■ **Task statement**
Show every line below where "condition" appears.

■ **Information supplied**
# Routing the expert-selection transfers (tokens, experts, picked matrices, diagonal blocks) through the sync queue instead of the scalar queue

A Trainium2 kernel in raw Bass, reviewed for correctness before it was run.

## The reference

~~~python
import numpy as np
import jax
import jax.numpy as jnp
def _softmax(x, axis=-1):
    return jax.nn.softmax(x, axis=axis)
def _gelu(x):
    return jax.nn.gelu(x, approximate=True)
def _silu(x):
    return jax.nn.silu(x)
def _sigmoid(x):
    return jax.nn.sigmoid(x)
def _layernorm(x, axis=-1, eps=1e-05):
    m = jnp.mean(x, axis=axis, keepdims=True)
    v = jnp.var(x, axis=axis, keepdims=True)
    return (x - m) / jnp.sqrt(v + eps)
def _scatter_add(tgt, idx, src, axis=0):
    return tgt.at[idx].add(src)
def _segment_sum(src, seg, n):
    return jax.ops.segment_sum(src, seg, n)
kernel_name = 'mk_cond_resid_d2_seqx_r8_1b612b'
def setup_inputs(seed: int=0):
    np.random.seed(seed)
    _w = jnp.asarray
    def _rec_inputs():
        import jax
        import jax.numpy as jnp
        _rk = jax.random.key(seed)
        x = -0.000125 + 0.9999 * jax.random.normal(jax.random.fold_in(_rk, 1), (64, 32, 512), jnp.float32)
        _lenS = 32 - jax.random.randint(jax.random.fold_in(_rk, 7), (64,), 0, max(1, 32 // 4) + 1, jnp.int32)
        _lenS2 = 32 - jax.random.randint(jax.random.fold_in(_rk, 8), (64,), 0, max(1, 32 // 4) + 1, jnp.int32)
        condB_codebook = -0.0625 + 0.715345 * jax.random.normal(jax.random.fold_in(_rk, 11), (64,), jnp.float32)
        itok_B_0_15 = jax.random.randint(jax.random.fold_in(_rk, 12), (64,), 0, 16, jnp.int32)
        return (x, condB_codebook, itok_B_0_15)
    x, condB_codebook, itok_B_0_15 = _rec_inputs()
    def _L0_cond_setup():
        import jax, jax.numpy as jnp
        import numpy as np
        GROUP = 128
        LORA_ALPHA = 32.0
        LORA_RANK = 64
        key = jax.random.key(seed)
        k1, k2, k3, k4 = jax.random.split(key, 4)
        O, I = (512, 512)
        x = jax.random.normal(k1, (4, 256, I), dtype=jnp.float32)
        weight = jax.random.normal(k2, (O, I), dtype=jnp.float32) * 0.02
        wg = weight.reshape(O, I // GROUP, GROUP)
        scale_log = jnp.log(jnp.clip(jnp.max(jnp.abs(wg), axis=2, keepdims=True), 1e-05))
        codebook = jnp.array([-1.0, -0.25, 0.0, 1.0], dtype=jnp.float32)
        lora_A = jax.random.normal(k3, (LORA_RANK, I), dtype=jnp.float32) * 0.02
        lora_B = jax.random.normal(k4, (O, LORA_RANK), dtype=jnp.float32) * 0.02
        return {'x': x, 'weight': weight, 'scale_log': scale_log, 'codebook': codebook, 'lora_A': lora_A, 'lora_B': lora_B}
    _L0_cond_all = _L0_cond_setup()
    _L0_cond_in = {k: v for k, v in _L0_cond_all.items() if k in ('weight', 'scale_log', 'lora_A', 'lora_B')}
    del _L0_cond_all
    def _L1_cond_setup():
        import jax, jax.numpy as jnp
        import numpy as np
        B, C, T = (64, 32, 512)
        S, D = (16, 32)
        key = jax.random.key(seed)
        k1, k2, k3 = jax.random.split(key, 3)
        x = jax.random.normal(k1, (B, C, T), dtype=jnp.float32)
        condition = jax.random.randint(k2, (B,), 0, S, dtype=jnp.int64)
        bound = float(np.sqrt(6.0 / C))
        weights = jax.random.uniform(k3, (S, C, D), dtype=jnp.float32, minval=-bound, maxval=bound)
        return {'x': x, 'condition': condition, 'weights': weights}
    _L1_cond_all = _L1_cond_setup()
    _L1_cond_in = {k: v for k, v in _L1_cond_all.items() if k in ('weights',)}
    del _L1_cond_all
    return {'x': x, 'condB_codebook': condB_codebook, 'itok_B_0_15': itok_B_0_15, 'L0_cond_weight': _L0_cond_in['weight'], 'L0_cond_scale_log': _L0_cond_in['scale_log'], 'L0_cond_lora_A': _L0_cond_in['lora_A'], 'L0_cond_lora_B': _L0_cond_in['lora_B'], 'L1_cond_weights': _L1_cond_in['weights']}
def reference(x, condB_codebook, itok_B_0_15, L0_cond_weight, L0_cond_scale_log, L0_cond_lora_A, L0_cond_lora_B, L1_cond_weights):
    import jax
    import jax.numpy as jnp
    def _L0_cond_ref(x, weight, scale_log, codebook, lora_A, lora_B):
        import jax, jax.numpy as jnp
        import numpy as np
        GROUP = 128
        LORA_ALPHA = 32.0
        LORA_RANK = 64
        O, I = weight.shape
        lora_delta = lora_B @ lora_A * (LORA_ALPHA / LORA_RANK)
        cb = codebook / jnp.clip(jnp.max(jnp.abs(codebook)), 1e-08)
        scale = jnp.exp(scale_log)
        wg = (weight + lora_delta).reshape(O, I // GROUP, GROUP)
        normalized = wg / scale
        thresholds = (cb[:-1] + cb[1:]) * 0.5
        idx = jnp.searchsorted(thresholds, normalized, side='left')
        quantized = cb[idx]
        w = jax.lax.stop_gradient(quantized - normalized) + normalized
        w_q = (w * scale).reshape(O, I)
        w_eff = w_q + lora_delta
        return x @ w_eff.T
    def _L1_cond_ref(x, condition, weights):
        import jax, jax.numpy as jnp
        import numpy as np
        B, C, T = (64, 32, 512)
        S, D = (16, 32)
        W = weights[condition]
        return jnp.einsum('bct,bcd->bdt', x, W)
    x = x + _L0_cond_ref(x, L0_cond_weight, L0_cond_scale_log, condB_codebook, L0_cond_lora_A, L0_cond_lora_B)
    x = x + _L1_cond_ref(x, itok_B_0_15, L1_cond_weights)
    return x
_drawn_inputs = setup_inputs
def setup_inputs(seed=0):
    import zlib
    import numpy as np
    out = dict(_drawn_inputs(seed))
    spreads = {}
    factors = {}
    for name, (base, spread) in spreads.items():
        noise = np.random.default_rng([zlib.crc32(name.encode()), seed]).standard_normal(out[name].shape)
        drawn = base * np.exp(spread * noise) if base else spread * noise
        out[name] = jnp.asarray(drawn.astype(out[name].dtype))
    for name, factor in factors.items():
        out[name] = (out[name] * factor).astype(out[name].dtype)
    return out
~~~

■ **Finished exercise**
        condition = jax.random.randint(k2, (B,), 0, S, dtype=jnp.int64)
        return {'x': x, 'condition': condition, 'weights': weights}
    def _L1_cond_ref(x, condition, weights):
        W = weights[condition]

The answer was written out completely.